On Mon, Jun 08, 2026 at 06:08:46PM +0800, George Guo wrote:
> From: George Guo <[email protected]>
>
> objtool needs to split the kernel's special sections into per-entry
> symbols when generating livepatch modules. Mark them so it can:
>
> - .altinstructions and __ex_table are read-only, so set an explicit
> entry size via SHF_MERGE (ALT_INSTR_SIZE / EXTABLE_SIZE).
>
> - __bug_table and __jump_table are writable.
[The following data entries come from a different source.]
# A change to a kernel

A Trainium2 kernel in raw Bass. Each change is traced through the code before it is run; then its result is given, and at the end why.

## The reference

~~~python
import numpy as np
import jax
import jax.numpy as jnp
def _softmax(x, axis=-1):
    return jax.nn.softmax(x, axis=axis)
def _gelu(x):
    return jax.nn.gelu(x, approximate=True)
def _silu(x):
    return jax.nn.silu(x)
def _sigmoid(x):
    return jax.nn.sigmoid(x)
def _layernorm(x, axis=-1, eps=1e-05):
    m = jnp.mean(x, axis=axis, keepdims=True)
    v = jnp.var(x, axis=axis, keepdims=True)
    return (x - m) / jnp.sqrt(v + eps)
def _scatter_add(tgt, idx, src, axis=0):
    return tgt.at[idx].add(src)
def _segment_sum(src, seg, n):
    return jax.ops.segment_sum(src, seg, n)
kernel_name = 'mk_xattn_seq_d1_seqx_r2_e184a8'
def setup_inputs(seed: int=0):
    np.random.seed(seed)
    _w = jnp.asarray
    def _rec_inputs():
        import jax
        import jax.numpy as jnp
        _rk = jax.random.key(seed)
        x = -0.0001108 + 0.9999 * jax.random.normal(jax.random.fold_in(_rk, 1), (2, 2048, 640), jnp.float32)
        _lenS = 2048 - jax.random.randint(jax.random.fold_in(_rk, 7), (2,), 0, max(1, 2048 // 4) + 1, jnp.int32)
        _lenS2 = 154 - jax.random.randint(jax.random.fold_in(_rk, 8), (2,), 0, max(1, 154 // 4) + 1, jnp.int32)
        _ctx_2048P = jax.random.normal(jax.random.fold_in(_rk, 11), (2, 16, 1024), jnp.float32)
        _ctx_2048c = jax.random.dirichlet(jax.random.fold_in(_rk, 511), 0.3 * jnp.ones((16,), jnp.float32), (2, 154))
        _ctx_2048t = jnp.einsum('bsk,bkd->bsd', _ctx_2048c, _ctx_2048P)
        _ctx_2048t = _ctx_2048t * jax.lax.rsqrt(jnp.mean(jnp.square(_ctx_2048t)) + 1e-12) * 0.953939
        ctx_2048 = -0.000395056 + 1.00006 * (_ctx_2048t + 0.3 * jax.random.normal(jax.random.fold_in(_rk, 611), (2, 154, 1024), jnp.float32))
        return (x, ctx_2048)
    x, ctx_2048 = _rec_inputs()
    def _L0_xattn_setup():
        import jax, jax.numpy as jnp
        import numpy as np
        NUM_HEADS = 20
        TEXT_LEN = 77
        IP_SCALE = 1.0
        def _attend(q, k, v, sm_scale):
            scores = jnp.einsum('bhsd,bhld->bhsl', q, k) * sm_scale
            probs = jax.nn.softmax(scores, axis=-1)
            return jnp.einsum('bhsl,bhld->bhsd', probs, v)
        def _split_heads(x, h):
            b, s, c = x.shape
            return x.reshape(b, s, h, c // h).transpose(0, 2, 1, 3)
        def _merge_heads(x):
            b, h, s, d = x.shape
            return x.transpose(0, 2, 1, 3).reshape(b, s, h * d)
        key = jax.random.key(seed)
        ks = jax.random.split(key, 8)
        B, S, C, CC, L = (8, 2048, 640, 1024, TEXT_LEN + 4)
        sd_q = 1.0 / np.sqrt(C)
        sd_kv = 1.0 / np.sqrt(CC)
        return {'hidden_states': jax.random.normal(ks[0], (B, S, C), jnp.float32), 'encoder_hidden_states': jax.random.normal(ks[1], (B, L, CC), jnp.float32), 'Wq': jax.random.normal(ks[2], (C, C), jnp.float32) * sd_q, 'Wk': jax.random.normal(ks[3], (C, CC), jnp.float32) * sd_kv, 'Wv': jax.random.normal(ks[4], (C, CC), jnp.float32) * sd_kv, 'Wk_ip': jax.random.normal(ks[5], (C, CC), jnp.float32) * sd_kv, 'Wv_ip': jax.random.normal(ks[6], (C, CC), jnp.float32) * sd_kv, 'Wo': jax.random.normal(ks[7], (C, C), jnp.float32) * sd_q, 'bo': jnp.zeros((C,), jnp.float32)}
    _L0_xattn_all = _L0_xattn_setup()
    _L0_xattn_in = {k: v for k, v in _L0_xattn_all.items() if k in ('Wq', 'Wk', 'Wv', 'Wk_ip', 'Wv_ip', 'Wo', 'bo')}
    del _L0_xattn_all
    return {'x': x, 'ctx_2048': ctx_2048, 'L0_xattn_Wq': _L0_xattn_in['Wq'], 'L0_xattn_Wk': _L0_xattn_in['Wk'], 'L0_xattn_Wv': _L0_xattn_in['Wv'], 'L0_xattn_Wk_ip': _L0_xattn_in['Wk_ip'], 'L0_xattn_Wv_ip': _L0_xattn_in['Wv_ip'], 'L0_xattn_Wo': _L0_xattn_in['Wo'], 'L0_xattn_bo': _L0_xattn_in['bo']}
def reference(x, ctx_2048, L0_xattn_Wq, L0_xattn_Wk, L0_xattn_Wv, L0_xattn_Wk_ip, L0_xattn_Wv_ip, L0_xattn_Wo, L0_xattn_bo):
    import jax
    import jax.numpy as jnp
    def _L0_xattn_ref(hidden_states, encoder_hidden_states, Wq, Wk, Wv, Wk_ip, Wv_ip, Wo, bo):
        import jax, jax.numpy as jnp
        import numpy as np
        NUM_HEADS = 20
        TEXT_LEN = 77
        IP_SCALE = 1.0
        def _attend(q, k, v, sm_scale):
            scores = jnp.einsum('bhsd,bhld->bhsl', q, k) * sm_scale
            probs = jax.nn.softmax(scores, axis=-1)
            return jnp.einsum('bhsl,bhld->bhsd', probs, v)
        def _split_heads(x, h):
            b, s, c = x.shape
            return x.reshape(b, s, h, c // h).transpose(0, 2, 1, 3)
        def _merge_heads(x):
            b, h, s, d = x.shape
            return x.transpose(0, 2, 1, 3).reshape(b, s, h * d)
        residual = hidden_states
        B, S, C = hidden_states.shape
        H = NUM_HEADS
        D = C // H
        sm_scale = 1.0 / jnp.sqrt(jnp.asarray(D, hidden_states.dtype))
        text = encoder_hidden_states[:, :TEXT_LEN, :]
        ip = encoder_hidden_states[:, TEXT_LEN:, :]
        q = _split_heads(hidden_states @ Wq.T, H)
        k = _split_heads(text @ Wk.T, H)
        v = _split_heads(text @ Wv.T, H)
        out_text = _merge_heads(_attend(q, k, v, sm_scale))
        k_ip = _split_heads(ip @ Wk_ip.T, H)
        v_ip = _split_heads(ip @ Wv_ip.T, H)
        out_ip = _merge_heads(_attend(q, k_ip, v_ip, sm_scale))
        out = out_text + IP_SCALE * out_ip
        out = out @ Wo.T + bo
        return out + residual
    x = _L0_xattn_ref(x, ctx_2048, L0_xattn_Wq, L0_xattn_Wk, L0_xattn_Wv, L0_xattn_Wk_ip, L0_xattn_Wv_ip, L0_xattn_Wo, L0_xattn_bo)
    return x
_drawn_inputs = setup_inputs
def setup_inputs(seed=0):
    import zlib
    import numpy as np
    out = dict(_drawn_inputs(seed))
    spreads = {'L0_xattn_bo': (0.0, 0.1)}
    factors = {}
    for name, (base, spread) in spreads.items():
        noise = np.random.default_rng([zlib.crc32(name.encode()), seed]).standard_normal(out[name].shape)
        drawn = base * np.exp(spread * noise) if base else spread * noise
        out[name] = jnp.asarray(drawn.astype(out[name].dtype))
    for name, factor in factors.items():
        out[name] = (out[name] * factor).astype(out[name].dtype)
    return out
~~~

SHF_MERGE cannot be
> combined with SHF_WRITE (Clang rejects it), so annotate each entry
> with ANNOTATE_DATA_SPECIAL instead, mirroring x86/arm64.
>
> Co-developed-by: Kexin Liu <[email protected]>
> Signed-off-by: Kexin Liu <[email protected]>
> Signed-off-by: George Guo <[email protected]>
> ---
Hi George,
Disclaimer: I don't have LoongArch hardware, so the best I can do with
this patchset is to read and poke at it with (cross) compilation.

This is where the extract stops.